** GIVEN INFORMATION follows **

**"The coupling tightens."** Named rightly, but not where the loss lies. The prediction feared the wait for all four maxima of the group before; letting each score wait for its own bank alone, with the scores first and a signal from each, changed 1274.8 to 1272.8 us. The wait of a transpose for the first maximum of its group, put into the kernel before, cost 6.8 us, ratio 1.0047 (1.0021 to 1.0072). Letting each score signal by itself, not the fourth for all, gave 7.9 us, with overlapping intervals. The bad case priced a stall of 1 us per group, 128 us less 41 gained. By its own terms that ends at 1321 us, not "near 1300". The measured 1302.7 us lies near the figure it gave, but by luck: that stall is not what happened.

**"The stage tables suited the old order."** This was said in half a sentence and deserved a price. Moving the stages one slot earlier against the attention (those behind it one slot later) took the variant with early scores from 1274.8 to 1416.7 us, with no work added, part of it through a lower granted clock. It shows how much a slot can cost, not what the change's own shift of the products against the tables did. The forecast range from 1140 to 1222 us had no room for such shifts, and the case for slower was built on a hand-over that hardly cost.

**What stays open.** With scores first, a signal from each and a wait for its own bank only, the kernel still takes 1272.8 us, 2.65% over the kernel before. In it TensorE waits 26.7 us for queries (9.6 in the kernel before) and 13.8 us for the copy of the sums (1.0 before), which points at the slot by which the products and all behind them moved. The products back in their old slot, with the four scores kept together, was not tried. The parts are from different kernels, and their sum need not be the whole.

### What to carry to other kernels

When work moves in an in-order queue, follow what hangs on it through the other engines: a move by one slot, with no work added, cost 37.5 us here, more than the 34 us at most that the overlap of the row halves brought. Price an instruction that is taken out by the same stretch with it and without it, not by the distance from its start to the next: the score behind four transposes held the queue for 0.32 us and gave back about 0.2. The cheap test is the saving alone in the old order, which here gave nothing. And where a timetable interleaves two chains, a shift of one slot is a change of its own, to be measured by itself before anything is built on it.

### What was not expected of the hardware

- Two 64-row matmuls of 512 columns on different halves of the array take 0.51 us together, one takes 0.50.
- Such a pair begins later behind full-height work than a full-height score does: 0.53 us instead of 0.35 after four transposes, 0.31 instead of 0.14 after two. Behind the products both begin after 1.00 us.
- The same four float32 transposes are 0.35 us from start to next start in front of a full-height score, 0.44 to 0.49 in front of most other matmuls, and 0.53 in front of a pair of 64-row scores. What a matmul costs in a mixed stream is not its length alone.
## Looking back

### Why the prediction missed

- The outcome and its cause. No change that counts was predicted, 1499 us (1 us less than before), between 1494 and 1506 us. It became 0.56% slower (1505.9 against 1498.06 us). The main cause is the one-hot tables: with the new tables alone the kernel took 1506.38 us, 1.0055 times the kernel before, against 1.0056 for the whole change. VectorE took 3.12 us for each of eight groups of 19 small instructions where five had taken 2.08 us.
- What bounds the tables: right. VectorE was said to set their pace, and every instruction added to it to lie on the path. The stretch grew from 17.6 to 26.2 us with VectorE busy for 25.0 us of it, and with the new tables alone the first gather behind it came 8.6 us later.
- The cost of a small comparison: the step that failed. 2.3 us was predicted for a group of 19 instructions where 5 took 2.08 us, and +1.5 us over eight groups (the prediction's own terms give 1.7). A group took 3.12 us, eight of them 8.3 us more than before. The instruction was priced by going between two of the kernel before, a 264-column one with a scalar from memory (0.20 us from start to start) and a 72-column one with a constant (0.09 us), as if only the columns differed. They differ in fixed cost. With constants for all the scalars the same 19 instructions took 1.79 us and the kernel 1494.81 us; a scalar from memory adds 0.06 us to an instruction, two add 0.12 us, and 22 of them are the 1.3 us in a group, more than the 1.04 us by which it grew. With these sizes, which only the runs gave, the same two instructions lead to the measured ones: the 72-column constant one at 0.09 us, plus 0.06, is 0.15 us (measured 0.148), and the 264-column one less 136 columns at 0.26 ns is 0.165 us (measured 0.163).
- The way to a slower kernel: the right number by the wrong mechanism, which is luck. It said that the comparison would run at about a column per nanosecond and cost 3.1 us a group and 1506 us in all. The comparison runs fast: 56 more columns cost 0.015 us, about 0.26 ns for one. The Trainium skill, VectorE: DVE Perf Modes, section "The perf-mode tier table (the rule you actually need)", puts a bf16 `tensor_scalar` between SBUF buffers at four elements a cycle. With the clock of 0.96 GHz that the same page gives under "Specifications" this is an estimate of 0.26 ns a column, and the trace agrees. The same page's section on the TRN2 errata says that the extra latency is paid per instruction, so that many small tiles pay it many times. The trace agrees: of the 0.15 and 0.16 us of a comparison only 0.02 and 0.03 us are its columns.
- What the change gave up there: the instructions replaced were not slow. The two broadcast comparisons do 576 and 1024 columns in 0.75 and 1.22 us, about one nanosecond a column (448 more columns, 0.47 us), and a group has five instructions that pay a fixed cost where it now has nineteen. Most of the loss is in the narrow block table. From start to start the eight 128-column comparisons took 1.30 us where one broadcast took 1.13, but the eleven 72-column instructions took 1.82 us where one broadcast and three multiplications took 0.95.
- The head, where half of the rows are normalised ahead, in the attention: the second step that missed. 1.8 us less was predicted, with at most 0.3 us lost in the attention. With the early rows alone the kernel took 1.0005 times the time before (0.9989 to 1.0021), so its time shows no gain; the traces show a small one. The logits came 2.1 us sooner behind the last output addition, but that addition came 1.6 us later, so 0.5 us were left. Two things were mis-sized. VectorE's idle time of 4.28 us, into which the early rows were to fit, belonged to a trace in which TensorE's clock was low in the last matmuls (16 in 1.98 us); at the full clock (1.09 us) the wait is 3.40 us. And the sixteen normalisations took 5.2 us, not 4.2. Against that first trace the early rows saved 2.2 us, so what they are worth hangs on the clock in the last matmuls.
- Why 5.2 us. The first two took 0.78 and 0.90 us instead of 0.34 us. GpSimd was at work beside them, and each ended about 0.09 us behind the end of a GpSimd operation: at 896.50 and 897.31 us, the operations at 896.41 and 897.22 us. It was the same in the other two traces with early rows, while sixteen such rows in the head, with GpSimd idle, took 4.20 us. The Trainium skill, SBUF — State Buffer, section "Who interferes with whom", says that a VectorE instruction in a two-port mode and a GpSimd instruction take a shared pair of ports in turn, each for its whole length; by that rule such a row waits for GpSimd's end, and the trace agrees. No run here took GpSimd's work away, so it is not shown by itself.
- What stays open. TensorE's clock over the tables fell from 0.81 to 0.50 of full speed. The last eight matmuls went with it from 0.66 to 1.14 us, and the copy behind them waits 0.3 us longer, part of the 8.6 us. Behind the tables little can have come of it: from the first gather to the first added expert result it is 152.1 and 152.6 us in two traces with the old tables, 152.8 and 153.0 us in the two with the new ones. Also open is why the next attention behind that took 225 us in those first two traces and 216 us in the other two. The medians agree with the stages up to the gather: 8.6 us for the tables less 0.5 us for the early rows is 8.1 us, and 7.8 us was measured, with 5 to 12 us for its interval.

** End of GIVEN INFORMATION **

Repeat exactly the lines above, starting with the first line of the records and finishing with the line holding "that hardly cost.". Add no other line.

**"The coupling tightens."** Named rightly, but not where the loss lies. The prediction feared the wait for all four maxima of the group before; letting each score wait for its own bank alone, with the scores first and a signal from each, changed 1274.8 to 1272.8 us. The wait of a transpose for the first maximum of its group, put into the kernel before, cost 6.8 us, ratio 1.0047 (1.0021 to 1.0072). Letting each score signal by itself, not the fourth for all, gave 7.9 us, with overlapping intervals. The bad case priced a stall of 1 us per group, 128 us less 41 gained. By its own terms that ends at 1321 us, not "near 1300". The measured 1302.7 us lies near the figure it gave, but by luck: that stall is not what happened.

**"The stage tables suited the old order."** This was said in half a sentence and deserved a price. Moving the stages one slot earlier against the attention (those behind it one slot later) took the variant with early scores from 1274.8 to 1416.7 us, with no work added, part of it through a lower granted clock. It shows how much a slot can cost, not what the change's own shift of the products against the tables did. The forecast range from 1140 to 1222 us had no room for such shifts, and the case for slower was built on a hand-over that hardly cost.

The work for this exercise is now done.